Table 80 describes the significant fields shown in the display.

Table 80 show class-map type inspect Field Descriptions 

Field	Description
Class Map	Inspect type class maps being displayed. Output is displayed for each configured class map. The choice for implementing class matches (for example, match-all) appears next to the traffic class.
Match	Match criteria specified for the class map. For inspect type class maps without any protocols specified, the criteria are access-group, class-map, protocol, and user-group. For inspect type class maps with protocols specified, the criteria are no and service.

Related Commands

Command	Description
show class-map type port-filter	Displays port-filter class maps and their matching criteria.

show class-map type urlfilter

To display URL filter class maps and their matching criteria, use the show class-map type urlfilter command in privileged EXEC mode.

show class-map type urlfilter [trend | n2h2 | websense] [class-map-name]

Syntax Description

trend	(Optional) Specifies Trend Micro class maps.
n2h2	(Optional) Specifies SmartFilter class maps.
websense	(Optional) Specifies Websense class maps.
class-map-name	(Optional) Name of the URL filter class map.

Command Default

Information for all local URL filter class maps is displayed.

Command Modes

Privileged EXEC (#)

Command History

Release	Modification
12.4(15)XZ	This command was introduced.
12.4(20)T	This command was integrated into Cisco IOS Release 12.4(20)T.

Usage Guidelines

Use the show class-map type urlfilter command to display all local URL filter class maps and their matching criteria.
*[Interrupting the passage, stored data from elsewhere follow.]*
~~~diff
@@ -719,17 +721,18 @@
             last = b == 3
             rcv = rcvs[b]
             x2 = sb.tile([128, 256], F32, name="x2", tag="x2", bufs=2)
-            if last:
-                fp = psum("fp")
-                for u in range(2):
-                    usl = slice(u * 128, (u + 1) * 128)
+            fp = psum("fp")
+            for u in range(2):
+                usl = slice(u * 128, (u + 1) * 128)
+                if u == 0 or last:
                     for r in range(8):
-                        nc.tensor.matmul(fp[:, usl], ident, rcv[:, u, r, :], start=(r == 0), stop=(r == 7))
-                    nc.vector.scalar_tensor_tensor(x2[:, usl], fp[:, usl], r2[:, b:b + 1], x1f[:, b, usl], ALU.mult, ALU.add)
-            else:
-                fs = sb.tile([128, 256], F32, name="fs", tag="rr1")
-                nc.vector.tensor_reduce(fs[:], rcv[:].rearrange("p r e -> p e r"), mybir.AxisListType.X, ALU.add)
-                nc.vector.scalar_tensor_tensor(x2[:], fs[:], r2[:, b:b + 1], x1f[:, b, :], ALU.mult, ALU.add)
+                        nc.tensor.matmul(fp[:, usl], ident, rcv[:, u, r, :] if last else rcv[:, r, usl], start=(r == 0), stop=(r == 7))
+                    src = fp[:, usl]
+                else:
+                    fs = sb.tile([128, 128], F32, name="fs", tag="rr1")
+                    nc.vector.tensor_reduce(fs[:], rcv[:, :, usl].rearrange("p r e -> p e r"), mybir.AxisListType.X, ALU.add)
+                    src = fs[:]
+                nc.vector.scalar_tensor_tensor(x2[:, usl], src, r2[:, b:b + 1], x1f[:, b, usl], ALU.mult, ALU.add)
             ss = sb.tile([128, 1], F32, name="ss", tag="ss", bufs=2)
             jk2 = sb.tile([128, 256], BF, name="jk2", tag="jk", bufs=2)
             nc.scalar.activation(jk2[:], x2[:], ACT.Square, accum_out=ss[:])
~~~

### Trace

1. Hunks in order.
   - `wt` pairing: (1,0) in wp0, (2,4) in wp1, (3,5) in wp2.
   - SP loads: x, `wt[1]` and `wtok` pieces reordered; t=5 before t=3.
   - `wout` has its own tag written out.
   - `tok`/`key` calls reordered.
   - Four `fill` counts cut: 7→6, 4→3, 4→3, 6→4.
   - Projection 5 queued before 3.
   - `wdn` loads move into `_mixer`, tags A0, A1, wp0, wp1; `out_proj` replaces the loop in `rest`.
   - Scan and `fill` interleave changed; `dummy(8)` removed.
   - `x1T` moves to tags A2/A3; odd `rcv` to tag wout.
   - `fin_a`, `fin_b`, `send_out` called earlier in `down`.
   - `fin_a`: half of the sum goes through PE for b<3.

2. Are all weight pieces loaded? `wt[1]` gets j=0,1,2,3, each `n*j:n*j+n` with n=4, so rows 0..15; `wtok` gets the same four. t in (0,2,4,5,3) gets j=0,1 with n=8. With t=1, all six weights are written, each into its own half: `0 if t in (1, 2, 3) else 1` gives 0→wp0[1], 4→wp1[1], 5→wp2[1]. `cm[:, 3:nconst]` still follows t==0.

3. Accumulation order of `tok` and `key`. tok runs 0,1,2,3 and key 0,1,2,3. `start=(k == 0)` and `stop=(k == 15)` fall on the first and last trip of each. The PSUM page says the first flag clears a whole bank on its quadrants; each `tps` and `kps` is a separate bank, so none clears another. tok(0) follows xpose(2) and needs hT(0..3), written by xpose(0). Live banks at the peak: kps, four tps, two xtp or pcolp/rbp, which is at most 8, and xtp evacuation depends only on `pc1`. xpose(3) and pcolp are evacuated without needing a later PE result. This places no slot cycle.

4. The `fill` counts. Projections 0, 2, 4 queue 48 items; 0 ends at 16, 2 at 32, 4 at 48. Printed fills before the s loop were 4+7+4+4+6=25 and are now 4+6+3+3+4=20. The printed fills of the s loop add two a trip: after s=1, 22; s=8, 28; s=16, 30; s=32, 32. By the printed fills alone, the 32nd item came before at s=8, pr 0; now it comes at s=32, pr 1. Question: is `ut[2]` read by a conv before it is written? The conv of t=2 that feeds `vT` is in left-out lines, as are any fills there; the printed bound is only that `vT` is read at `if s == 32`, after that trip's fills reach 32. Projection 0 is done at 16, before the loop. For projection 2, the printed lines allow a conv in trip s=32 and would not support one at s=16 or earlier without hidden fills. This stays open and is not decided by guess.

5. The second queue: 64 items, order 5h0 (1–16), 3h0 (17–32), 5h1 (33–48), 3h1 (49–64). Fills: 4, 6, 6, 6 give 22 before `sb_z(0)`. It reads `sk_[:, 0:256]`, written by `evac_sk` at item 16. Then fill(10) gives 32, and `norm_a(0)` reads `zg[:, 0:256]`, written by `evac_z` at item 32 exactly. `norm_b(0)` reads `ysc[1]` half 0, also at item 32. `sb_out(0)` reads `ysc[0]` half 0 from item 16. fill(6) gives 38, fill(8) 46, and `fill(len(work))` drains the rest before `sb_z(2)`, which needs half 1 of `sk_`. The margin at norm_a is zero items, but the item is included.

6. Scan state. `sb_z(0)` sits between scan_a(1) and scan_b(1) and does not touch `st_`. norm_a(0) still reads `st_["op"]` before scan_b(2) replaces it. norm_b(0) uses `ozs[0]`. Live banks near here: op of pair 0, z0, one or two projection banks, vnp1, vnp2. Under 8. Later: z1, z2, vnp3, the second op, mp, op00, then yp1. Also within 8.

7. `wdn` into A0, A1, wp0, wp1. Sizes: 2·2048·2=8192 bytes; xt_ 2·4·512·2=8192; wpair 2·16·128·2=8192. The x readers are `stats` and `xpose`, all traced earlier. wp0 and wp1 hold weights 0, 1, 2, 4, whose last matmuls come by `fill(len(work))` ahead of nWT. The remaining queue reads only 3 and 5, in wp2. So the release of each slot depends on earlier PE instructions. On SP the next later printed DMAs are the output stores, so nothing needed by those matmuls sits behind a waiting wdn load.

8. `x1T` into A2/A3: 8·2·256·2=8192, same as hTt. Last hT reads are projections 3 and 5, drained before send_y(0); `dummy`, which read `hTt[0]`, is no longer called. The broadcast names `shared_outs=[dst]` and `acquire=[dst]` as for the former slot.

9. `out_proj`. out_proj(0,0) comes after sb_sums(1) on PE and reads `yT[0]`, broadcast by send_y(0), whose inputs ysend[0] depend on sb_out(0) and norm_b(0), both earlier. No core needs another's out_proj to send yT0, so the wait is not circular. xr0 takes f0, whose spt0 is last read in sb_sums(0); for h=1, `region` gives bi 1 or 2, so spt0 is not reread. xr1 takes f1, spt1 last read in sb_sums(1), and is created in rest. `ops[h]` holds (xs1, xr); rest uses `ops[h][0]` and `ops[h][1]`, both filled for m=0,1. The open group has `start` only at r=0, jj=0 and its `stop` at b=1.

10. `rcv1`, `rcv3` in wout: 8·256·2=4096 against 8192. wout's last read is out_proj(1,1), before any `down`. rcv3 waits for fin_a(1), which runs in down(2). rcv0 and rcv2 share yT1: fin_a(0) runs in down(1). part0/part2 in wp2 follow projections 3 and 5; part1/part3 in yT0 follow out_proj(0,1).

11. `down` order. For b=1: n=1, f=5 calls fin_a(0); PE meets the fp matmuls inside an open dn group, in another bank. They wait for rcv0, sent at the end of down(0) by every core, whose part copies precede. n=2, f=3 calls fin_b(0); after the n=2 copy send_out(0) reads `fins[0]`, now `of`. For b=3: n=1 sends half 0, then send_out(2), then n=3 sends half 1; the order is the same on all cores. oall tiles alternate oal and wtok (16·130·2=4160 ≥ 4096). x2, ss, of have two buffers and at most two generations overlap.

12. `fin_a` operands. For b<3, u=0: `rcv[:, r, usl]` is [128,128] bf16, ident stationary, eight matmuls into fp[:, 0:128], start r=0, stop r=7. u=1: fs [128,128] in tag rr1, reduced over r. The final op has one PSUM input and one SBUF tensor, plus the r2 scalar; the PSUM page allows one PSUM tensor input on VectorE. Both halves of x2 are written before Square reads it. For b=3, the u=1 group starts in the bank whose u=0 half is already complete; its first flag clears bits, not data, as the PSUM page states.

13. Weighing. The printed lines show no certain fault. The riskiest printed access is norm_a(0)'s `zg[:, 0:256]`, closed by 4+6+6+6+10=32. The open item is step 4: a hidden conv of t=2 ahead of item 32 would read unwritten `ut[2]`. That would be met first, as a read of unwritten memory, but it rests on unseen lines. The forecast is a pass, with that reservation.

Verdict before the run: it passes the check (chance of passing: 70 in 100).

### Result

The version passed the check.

To display class maps for a particular URL filtering server type—Trend Micro, SmartFilter or Websense—include the appropriate keyword. To display the matching criteria for a particular class map, specify the class map name.

Examples

The following is sample output from the show class-map type urlfilter command when three local URL filtering class maps have been configured:

Router# show class-map type urlfilter 

 Class Map type urlfilter match-any untrusted-domain-class (id 1)

  Match server-domain urlf-glob untrusted-domain-param

 Class Map type urlfilter match-any trusted-domain-class (id 2)

  Match server-domain urlf-glob trusted-domain-param

 Class Map type urlfilter match-any keyword-class (id 4)

  Match url-keyword urlf-glob keyword-param

The following is sample output from the show class-map type urlfilter trend command when one Trend Micro URL filtering class map has been configured:

Router# show class-map type urlfilter trend 

 Class Map type urlfilter trend match-any drop-category (id 3)

  Match url category Adult-Mature-Content

  Match url category Gambling

  Match url category Personals-Dating

The following is sample output from the show class-map type urlfilter websense command:

Router# show class-map type urlfilter websense

 Class Map type urlfilter websense match-any websense-map (id 5)

  Match server-response any 

Table 81 describes the significant fields shown in the display.

Table 81 show class-map type urlfilter Field Descriptions 

Field	Description
Class Map	URL filtering class map being displayed. Output is displayed for each configured class map of the type of URL filtering specified—trend, n2h2, or websense. The default URL filtering type is local. The choice for implementing class matches (for example, match-any) appears next to the traffic class.
Match	Match criteria specified for the class map. For local URL filtering class maps, the criteria are server-domain urlf-glob parameter maps and the url-keyword urlf-glob parameter map. For Trend-Micro URL filtering class maps, the criteria are url-category and url-reputation. For SmartFilter and Websense class maps, the match criterion is server-response any.